[SOURCE INFORMATION — start]

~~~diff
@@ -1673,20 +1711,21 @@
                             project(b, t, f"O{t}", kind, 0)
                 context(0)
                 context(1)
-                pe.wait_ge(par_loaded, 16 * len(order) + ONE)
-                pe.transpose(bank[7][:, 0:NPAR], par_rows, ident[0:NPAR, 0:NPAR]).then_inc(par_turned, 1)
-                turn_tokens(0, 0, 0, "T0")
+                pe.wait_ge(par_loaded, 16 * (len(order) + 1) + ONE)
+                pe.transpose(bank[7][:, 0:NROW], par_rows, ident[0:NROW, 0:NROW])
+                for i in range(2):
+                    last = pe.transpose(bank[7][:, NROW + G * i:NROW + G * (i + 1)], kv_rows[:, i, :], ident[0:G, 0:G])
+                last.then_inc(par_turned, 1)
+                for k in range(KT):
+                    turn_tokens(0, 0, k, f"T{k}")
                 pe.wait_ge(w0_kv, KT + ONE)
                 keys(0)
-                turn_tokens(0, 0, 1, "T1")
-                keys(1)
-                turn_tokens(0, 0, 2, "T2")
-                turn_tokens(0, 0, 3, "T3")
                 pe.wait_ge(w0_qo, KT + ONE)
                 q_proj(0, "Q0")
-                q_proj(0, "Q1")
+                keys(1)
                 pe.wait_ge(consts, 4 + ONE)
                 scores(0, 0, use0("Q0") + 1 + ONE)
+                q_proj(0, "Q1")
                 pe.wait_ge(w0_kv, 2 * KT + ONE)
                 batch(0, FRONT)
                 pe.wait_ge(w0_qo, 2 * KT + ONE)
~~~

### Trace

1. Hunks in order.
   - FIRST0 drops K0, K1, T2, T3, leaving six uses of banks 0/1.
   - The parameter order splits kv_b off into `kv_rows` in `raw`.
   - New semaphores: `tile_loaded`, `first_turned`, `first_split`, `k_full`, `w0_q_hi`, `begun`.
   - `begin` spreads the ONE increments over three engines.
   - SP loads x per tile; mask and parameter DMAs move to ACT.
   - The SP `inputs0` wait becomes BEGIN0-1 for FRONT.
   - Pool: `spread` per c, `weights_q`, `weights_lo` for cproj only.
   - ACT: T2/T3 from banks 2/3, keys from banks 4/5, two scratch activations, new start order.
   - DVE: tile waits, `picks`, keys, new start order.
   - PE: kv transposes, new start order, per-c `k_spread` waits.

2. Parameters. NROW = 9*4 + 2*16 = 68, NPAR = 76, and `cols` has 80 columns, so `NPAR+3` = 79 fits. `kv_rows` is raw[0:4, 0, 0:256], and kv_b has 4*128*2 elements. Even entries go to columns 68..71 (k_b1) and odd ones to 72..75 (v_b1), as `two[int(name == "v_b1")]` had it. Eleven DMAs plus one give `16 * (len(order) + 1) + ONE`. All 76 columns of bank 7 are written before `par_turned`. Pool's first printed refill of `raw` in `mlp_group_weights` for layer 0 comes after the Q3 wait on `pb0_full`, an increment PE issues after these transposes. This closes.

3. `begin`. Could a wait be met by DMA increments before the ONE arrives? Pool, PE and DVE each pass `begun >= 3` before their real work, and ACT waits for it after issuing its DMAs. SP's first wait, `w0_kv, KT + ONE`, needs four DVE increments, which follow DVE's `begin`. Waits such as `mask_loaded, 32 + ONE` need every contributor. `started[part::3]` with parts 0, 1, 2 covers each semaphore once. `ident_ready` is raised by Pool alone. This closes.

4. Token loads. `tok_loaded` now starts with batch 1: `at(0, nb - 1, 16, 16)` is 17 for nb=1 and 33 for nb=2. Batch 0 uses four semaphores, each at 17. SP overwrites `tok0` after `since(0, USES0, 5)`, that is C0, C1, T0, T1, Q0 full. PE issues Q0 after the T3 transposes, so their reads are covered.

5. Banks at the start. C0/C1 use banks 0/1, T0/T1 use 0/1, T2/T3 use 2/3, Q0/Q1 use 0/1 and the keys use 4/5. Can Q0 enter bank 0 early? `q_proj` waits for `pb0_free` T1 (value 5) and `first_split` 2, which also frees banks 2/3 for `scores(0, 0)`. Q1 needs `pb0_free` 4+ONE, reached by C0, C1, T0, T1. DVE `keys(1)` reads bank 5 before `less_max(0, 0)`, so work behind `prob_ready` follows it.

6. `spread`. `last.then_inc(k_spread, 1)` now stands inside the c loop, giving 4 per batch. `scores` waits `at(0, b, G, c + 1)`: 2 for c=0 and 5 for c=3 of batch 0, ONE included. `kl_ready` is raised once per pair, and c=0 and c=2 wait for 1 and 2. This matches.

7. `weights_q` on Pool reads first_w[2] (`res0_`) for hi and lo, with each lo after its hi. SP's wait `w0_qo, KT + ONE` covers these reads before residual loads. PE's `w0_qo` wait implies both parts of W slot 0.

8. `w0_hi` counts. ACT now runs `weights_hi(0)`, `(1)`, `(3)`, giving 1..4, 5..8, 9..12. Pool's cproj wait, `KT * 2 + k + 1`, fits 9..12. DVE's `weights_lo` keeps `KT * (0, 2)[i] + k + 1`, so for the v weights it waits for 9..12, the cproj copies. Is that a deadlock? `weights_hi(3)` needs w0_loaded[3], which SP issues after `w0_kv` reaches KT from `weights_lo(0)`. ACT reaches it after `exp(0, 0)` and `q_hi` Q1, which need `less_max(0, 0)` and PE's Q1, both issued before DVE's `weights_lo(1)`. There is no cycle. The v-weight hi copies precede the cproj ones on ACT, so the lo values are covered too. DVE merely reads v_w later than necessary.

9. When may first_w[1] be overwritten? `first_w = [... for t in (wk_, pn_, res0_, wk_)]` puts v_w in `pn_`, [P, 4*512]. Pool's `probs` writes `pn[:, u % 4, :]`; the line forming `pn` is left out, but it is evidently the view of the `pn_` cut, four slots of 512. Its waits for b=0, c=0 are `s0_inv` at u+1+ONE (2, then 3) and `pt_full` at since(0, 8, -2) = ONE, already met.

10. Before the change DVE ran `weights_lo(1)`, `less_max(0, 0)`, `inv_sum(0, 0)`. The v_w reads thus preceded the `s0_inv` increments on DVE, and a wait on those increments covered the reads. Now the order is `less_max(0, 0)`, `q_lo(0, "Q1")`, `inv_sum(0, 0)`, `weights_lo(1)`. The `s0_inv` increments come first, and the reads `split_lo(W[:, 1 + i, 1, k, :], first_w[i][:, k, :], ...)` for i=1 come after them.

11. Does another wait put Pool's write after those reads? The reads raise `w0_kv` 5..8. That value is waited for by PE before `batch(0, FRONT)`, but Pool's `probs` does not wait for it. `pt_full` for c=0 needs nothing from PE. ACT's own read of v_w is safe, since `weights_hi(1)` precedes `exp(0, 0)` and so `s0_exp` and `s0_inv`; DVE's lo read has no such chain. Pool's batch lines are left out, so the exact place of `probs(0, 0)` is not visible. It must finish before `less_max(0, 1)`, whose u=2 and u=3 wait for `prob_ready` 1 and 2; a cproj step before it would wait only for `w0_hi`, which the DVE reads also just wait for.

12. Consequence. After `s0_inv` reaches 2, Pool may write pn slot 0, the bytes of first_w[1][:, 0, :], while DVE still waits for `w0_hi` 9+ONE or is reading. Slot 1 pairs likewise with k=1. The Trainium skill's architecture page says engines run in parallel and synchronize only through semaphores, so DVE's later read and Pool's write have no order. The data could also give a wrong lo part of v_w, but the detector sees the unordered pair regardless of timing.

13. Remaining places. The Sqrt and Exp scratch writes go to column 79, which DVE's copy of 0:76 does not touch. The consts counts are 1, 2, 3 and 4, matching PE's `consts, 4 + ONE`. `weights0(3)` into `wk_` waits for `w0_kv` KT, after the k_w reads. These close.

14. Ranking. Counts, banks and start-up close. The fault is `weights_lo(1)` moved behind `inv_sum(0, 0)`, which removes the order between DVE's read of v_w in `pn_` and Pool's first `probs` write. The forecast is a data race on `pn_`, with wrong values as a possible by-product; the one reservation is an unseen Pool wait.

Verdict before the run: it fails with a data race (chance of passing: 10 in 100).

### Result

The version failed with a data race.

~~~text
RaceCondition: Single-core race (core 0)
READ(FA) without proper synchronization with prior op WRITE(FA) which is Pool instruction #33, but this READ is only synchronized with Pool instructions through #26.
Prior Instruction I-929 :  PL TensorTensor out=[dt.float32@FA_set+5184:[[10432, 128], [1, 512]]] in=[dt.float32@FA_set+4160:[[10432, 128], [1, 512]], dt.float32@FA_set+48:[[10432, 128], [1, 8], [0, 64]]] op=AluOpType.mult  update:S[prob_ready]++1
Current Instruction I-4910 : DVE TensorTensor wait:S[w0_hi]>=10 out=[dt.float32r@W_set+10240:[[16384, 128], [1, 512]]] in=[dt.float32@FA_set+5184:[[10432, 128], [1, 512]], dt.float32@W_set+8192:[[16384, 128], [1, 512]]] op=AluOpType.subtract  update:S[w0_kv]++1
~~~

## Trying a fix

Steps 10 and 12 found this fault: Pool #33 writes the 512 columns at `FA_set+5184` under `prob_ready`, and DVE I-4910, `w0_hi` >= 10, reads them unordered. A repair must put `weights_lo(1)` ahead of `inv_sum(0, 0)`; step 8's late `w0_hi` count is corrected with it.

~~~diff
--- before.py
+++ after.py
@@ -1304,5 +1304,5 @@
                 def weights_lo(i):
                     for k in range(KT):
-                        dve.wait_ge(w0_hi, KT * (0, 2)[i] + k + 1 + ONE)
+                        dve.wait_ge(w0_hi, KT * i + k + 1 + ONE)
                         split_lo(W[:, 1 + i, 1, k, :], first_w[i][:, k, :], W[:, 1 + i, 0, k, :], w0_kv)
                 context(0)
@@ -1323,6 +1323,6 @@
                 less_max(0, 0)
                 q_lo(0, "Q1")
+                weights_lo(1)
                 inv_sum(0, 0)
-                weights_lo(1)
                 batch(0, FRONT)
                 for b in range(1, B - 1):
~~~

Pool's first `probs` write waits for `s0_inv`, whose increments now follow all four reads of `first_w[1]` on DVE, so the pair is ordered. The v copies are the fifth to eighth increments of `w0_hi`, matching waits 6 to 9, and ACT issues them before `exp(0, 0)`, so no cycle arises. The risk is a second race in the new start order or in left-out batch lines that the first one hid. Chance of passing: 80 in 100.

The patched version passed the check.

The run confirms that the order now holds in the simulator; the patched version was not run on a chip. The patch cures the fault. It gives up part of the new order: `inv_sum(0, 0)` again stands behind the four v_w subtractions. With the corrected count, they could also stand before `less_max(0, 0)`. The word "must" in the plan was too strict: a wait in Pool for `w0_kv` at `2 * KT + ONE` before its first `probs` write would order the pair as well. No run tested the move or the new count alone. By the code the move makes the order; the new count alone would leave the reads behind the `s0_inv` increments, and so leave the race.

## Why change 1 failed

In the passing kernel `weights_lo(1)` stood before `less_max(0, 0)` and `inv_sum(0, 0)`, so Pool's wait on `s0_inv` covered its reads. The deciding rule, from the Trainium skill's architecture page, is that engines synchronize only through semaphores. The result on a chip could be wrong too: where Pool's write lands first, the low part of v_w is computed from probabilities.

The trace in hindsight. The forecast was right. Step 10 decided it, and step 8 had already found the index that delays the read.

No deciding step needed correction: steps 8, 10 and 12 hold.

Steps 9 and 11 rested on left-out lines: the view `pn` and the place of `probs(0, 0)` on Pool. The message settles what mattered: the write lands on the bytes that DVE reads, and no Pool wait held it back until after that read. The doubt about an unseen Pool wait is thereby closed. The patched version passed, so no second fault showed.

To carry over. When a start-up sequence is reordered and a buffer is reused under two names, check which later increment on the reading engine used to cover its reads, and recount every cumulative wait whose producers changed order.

[SOURCE INFORMATION — finish]

Take the entries above and return only the lines from the one with "5. Banks at" to the one with "2. This matches.", both included, unchanged.

[RESULT OF THE TASK]
5. Banks at the start. C0/C1 use banks 0/1, T0/T1 use 0/1, T2/T3 use 2/3, Q0/Q1 use 0/1 and the keys use 4/5. Can Q0 enter bank 0 early? `q_proj` waits for `pb0_free` T1 (value 5) and `first_split` 2, which also frees banks 2/3 for `scores(0, 0)`. Q1 needs `pb0_free` 4+ONE, reached by C0, C1, T0, T1. DVE `keys(1)` reads bank 5 before `less_max(0, 0)`, so work behind `prob_ready` follows it.

6. `spread`. `last.then_inc(k_spread, 1)` now stands inside the c loop, giving 4 per batch. `scores` waits `at(0, b, G, c + 1)`: 2 for c=0 and 5 for c=3 of batch 0, ONE included. `kl_ready` is raised once per pair, and c=0 and c=2 wait for 1 and 2. This matches.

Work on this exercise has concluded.